Using the data below, show every line where the word "same" occurs.
═════ GIVEN RECORDS
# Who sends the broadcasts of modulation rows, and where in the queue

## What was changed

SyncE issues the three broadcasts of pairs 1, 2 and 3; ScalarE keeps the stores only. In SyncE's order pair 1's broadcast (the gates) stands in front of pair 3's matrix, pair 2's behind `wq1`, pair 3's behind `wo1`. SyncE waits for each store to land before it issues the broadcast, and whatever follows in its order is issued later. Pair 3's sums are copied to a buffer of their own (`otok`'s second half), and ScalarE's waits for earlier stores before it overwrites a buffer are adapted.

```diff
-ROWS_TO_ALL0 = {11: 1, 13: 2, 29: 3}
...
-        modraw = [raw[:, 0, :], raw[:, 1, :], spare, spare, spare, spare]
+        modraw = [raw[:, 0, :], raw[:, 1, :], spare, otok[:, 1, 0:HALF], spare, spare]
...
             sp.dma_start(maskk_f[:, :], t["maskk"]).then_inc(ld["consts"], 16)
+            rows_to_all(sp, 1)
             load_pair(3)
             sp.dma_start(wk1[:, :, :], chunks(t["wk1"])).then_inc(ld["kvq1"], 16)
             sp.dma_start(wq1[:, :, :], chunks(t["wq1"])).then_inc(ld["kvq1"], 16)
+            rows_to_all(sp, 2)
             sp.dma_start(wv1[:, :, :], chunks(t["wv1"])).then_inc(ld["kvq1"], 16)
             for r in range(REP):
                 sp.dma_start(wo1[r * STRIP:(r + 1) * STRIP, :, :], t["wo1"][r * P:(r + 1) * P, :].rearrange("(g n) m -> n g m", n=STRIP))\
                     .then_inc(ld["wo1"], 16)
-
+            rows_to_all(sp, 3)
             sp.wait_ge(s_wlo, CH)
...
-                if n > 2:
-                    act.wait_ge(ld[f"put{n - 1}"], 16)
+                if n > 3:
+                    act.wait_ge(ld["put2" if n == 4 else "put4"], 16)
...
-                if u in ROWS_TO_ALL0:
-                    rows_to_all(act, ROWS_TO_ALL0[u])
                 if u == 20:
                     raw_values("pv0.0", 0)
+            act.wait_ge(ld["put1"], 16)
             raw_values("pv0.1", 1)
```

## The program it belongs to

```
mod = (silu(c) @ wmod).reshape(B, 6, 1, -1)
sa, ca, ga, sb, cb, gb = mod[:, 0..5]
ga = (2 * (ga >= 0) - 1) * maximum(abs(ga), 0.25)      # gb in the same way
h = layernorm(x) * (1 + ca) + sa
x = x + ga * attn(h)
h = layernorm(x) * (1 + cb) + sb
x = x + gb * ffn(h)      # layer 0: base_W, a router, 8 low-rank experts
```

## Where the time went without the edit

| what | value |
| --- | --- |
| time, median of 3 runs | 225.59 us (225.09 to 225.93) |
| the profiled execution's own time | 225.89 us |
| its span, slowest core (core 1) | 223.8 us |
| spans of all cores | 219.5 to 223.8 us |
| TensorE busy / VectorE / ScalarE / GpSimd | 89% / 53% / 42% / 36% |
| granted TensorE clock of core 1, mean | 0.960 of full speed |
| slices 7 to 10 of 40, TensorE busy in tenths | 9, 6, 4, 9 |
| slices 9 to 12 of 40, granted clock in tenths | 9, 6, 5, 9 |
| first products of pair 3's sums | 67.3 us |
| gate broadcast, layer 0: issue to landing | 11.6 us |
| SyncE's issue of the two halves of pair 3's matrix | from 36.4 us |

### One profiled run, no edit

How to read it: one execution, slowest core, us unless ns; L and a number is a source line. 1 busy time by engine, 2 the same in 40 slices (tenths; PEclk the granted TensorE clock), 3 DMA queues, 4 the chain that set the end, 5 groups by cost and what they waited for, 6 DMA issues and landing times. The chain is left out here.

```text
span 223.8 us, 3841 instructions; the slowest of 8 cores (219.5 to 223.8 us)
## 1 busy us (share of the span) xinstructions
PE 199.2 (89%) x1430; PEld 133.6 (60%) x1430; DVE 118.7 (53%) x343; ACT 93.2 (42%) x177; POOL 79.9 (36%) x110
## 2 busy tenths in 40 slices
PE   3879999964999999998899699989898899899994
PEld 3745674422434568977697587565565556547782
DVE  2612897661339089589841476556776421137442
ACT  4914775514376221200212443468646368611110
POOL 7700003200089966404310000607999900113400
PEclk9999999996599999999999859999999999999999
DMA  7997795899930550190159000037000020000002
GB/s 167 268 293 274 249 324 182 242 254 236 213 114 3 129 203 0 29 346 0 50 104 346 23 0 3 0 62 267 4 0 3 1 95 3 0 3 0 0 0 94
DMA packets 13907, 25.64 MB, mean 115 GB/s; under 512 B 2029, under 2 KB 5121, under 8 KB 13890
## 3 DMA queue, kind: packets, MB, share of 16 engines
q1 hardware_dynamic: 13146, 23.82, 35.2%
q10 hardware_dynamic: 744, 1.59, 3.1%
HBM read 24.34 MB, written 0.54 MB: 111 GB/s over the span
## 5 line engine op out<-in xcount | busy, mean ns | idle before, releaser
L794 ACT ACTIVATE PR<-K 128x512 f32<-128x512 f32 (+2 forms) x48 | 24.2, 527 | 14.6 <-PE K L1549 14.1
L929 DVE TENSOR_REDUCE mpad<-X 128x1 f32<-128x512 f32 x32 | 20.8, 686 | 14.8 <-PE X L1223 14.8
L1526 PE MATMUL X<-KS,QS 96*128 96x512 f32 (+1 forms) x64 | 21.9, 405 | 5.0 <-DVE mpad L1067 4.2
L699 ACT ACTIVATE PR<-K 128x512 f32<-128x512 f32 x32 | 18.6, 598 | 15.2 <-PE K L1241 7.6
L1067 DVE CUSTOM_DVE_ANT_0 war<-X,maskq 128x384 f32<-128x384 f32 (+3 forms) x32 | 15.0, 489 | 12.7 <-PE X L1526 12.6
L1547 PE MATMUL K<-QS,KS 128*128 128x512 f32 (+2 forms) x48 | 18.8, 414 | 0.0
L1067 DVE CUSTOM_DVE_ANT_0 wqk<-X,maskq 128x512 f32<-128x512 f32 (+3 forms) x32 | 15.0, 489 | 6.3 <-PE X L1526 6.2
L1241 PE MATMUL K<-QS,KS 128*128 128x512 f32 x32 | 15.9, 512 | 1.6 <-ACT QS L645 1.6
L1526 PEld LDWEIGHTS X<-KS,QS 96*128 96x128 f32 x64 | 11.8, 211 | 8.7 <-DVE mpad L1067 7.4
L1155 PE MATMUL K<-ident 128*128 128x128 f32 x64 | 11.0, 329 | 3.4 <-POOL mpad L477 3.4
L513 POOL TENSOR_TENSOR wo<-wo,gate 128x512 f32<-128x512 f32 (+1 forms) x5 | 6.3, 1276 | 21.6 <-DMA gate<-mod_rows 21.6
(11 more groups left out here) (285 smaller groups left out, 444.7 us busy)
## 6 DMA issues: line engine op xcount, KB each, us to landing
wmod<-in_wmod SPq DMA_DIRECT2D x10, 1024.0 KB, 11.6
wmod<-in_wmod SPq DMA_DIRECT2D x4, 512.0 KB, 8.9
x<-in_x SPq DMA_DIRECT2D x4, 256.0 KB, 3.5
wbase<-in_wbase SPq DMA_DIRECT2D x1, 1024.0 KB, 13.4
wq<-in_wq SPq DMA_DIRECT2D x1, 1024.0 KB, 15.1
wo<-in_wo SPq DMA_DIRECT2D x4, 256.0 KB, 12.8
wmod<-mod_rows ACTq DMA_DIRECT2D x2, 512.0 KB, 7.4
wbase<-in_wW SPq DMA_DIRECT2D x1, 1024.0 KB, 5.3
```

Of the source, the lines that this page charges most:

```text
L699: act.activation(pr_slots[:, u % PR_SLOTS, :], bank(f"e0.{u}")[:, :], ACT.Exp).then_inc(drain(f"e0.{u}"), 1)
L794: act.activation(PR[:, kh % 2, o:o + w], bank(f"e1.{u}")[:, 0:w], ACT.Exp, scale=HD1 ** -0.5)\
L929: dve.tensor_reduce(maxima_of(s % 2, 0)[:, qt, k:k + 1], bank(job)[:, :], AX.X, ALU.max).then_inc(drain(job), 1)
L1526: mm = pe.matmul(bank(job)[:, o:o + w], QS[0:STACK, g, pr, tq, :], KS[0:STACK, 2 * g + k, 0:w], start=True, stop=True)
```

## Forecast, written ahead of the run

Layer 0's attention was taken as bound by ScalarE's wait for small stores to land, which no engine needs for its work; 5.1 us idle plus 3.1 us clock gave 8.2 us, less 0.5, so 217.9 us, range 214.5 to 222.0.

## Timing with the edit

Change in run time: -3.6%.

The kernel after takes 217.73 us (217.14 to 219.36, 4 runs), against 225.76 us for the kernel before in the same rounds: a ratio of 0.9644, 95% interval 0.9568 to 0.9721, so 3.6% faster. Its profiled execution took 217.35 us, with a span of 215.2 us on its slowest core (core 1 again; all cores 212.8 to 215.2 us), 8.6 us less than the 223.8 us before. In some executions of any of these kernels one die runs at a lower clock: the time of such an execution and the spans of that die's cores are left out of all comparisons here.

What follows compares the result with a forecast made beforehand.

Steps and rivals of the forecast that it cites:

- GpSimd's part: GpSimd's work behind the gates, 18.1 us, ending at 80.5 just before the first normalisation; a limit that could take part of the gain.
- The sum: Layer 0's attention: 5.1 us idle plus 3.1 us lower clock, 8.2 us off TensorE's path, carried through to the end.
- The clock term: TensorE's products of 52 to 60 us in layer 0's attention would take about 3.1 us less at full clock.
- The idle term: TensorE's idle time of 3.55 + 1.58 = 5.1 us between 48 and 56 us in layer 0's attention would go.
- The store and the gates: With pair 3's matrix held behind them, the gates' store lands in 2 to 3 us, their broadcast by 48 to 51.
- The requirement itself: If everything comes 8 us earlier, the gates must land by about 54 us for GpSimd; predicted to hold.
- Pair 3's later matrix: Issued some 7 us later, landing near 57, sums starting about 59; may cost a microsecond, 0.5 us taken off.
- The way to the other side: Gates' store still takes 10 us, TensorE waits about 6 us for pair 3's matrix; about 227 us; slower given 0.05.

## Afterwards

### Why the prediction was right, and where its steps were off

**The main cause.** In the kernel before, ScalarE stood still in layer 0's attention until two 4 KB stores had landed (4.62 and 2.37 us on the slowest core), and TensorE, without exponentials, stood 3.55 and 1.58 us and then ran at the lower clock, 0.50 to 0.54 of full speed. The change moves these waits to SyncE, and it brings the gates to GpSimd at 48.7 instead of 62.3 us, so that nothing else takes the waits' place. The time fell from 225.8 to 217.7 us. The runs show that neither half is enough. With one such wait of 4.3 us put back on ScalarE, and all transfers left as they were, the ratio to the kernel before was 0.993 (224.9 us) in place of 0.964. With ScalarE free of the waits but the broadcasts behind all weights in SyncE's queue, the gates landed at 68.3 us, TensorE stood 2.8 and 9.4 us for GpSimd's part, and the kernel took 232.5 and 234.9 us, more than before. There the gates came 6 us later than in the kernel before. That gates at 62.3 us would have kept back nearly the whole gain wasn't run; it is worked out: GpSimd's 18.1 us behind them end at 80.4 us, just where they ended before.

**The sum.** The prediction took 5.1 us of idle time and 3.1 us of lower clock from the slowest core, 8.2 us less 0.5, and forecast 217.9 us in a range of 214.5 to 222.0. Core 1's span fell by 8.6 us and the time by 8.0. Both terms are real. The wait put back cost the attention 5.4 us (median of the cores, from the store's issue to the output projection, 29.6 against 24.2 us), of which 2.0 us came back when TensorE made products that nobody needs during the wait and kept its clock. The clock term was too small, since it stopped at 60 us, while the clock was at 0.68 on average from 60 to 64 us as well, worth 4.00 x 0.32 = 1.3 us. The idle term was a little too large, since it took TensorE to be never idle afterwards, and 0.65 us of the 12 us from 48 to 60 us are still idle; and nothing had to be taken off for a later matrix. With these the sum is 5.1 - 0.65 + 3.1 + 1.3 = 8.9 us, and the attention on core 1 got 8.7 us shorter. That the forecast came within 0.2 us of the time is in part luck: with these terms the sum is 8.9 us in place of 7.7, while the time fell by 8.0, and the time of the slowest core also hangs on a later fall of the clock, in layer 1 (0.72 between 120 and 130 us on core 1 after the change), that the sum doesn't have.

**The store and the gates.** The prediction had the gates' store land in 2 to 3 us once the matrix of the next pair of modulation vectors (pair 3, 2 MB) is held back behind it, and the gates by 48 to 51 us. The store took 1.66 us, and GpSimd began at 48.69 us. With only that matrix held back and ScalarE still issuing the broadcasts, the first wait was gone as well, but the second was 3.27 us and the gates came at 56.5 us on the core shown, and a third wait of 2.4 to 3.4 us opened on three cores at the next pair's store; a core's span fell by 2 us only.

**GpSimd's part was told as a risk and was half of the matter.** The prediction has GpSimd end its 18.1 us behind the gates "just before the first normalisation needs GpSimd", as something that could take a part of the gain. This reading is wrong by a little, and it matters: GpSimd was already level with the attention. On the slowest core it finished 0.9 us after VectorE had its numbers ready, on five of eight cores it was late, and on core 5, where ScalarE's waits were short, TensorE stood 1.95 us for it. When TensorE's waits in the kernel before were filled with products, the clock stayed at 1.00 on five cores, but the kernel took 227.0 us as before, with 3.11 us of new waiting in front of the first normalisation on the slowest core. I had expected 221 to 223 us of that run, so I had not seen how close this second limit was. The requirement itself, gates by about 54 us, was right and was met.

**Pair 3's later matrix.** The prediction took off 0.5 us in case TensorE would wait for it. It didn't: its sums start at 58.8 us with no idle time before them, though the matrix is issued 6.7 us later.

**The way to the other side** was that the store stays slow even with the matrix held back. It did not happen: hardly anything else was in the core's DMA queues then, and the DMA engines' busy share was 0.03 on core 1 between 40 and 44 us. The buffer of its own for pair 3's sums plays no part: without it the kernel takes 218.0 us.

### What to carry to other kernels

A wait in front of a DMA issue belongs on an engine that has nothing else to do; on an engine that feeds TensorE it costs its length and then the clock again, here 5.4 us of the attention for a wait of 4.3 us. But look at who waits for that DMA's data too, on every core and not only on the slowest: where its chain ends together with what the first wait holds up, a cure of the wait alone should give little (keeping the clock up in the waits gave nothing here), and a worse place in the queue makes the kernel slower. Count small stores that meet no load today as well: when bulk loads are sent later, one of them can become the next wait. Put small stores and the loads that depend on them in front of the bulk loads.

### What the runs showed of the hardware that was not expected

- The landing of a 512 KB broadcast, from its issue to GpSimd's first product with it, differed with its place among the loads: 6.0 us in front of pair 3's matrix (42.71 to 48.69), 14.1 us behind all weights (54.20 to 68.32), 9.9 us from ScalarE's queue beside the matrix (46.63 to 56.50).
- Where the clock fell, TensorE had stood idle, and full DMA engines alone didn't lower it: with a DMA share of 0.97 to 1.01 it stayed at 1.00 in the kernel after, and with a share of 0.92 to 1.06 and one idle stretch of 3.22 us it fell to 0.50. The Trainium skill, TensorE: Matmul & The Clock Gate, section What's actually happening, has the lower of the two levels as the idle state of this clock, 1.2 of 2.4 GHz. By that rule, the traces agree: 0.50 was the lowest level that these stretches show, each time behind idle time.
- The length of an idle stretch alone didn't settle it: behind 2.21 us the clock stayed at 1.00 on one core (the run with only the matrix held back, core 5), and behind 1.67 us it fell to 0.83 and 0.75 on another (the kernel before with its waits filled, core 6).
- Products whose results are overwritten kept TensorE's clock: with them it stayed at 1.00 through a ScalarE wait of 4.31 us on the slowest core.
══════════
- [THE ANSWER]:
ga = (2 * (ga >= 0) - 1) * maximum(abs(ga), 0.25)      # gb in the same way
How to read it: one execution, slowest core, us unless ns; L and a number is a source line. 1 busy time by engine, 2 the same in 40 slices (tenths; PEclk the granted TensorE clock), 3 DMA queues, 4 the chain that set the end, 5 groups by cost and what they waited for, 6 DMA issues and landing times. The chain is left out here.
The kernel after takes 217.73 us (217.14 to 219.36, 4 runs), against 225.76 us for the kernel before in the same rounds: a ratio of 0.9644, 95% interval 0.9568 to 0.9721, so 3.6% faster. Its profiled execution took 217.35 us, with a span of 215.2 us on its slowest core (core 1 again; all cores 212.8 to 215.2 us), 8.6 us less than the 223.8 us before. In some executions of any of these kernels one die runs at a lower clock: the time of such an execution and the spans of that die's cores are left out of all comparisons here.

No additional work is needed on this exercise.